Now I'm at the UCISA management conference in Edinburgh, my last as Chair of the Executive. Jeff Haywood, CIO from Edinburgh University opened the conference and welcomed us on behalf of the 4 universities in this fine city.
He gave a short talk on how to make the case for investing in IT. Given the steadily increasing importance of IT in HE and FE and it is important to get the right questions asked of the right people. A University can almost define all of its business now as e something, whether that is learning,research, technology transfer or administration.
Our users expect our services to be as agile as Amazon and as reliable as their bank at same time - they are so demanding because of the range of the business that we underpin. There's also the rapid rate of change and stuff that people especially students, think have been around long time, which haven't been.
There are several ways of talking to senior management, one way is carefully argued business plan. But in order to be successful, it has to be combined with the carefully timed Elevator pitch. This is as much about emotional appeal as logic. Short, punchy statements and illustrations are important.
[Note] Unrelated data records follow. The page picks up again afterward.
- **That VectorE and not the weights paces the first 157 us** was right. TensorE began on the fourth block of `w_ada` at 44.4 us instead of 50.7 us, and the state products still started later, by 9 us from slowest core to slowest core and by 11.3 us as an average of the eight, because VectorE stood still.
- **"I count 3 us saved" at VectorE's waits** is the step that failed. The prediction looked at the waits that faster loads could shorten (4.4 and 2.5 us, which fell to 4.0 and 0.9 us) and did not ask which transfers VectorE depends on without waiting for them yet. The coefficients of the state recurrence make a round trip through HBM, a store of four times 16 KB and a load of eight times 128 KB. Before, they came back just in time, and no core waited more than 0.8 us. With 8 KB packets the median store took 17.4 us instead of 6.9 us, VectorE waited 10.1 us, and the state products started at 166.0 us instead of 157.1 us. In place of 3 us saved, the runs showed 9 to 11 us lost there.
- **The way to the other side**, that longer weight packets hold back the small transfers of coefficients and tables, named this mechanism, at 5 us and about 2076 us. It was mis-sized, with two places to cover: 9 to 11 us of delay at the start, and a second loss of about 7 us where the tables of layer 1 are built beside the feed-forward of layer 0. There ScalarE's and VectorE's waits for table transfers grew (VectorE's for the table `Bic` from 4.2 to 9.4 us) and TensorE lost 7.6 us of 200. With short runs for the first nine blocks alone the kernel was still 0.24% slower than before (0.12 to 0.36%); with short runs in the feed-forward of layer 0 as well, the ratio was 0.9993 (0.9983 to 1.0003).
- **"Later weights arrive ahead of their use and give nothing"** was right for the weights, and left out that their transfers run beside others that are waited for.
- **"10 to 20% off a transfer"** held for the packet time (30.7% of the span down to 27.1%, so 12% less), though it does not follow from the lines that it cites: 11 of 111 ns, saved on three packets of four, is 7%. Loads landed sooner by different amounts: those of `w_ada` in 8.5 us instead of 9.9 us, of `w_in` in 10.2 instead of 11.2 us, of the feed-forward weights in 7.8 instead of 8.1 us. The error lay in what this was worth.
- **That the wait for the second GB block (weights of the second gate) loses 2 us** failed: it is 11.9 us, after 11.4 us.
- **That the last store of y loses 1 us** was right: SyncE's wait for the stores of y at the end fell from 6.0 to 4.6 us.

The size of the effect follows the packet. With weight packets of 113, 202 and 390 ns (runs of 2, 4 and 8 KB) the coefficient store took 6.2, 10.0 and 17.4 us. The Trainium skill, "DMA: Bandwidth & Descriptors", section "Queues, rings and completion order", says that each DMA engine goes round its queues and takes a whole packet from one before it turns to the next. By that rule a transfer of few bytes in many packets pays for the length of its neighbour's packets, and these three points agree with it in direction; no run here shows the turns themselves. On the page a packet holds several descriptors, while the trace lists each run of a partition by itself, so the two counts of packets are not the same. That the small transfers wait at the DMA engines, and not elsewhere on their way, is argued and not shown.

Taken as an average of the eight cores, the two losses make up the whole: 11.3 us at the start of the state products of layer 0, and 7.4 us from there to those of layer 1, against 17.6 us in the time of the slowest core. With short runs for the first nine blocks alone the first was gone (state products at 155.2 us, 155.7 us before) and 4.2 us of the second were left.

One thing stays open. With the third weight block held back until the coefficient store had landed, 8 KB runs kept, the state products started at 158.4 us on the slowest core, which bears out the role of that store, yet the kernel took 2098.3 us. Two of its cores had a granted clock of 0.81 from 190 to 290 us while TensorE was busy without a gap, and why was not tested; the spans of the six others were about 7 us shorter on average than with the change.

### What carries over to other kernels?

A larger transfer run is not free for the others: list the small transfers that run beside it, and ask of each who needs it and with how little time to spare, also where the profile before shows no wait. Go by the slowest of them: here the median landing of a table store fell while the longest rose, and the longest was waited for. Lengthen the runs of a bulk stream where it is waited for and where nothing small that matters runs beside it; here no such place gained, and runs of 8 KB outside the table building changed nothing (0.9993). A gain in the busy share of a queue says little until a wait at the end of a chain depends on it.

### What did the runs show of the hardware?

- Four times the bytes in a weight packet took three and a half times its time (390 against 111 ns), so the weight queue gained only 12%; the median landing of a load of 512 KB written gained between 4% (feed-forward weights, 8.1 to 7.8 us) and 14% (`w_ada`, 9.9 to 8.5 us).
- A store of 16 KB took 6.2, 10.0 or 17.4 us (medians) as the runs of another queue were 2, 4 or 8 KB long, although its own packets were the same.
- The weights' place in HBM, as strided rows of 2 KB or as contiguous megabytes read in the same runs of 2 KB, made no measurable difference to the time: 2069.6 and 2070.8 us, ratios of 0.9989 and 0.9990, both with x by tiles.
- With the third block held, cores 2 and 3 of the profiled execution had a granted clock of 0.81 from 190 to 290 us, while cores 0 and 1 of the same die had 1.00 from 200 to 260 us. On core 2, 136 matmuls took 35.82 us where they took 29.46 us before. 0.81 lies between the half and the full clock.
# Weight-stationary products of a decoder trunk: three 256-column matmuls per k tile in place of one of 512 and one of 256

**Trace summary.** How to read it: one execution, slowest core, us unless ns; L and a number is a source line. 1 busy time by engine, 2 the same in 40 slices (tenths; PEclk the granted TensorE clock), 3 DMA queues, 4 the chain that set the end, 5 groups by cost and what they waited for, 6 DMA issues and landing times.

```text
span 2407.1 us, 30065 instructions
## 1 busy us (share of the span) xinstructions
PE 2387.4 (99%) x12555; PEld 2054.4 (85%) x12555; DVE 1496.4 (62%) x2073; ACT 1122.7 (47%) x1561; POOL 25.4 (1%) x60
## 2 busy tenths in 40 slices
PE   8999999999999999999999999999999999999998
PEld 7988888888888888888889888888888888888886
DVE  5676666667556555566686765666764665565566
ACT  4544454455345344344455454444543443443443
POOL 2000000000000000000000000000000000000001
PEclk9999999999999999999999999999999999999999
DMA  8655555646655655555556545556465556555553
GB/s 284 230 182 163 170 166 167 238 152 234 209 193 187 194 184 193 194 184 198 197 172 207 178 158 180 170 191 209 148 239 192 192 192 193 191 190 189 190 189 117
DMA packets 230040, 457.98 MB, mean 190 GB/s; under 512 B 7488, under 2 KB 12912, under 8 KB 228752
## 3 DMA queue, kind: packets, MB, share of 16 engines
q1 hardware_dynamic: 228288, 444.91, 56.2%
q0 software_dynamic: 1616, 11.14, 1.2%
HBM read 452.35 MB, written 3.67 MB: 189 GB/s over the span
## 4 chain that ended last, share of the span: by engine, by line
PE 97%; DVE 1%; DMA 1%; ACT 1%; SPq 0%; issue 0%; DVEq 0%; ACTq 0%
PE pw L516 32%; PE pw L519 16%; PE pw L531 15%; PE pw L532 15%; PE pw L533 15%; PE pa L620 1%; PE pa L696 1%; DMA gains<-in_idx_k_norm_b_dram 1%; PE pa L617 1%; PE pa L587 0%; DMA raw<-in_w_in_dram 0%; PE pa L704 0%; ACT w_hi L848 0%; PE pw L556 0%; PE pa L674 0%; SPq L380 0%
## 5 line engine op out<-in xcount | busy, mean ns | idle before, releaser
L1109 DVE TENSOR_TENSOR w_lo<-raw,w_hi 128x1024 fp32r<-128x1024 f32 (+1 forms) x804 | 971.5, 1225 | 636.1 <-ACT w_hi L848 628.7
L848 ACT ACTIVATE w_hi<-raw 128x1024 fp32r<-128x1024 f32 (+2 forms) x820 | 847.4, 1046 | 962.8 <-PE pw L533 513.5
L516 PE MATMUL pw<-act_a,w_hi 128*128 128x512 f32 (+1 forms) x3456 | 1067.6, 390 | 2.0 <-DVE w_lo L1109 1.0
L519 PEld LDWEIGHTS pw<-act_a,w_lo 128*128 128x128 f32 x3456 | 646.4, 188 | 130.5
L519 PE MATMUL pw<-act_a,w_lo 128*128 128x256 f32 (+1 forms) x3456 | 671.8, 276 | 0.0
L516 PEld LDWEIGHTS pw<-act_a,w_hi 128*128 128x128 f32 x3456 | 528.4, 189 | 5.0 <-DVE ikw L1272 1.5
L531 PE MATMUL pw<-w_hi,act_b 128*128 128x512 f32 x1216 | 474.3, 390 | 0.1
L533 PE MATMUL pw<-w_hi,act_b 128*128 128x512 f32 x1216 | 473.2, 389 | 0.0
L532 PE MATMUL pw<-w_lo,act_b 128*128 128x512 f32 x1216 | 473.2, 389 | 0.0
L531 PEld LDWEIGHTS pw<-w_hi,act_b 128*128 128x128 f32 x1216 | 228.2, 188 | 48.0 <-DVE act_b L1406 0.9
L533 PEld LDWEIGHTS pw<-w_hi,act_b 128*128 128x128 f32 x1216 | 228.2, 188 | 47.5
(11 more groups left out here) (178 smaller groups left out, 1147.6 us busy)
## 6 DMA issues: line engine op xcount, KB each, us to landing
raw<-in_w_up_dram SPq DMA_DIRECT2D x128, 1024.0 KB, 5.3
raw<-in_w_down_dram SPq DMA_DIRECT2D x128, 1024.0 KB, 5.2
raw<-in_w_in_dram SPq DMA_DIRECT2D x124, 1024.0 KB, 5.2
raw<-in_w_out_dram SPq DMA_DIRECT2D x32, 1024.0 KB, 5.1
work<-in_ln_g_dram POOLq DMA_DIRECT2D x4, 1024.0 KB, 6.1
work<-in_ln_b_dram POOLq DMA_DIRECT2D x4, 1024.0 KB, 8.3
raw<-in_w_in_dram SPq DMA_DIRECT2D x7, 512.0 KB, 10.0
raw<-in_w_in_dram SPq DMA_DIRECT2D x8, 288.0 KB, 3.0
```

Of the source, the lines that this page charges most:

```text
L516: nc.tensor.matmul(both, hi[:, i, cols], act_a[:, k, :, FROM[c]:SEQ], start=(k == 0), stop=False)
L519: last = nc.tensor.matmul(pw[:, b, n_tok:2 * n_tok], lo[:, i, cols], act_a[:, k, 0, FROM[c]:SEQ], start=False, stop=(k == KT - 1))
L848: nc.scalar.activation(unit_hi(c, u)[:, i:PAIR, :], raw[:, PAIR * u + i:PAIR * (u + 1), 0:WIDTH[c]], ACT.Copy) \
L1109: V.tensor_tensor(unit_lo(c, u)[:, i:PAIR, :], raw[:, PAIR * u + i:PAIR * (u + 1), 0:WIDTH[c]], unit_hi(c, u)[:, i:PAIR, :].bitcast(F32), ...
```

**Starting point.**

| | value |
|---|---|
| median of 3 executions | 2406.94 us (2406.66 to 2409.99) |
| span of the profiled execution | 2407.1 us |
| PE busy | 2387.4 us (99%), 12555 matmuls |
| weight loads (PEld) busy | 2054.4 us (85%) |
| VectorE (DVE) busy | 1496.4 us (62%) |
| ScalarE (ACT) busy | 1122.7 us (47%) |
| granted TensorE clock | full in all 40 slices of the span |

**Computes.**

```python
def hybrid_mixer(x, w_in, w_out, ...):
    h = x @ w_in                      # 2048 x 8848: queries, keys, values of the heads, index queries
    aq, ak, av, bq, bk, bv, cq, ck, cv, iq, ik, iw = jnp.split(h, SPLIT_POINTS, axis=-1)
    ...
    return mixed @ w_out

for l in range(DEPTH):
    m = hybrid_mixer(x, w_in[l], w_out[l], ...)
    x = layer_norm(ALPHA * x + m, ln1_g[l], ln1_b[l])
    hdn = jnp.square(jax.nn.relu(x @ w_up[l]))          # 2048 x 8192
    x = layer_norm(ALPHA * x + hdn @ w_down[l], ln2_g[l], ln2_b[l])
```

Some useful questions to start a good discussion with senior management. What is it we could do that would give you the confidence that were making the right investment in IT for now and the future. What IT services do you want, and what do you really need?
Given that most of us spend c15 % on transformation, 15% on growth and 75% on keeping things running, what would make you worry about any changes to above?
Use benchmarks such as the Gartner hype cycle to show where you are compared to other places. Discuss planning tools such as quadrants with them and show them where the high value or high risk stuff is that you do.
Excellent set of suggestions for engaging senior management in valuable and productive discussions about investment in IT and a good start to the conference.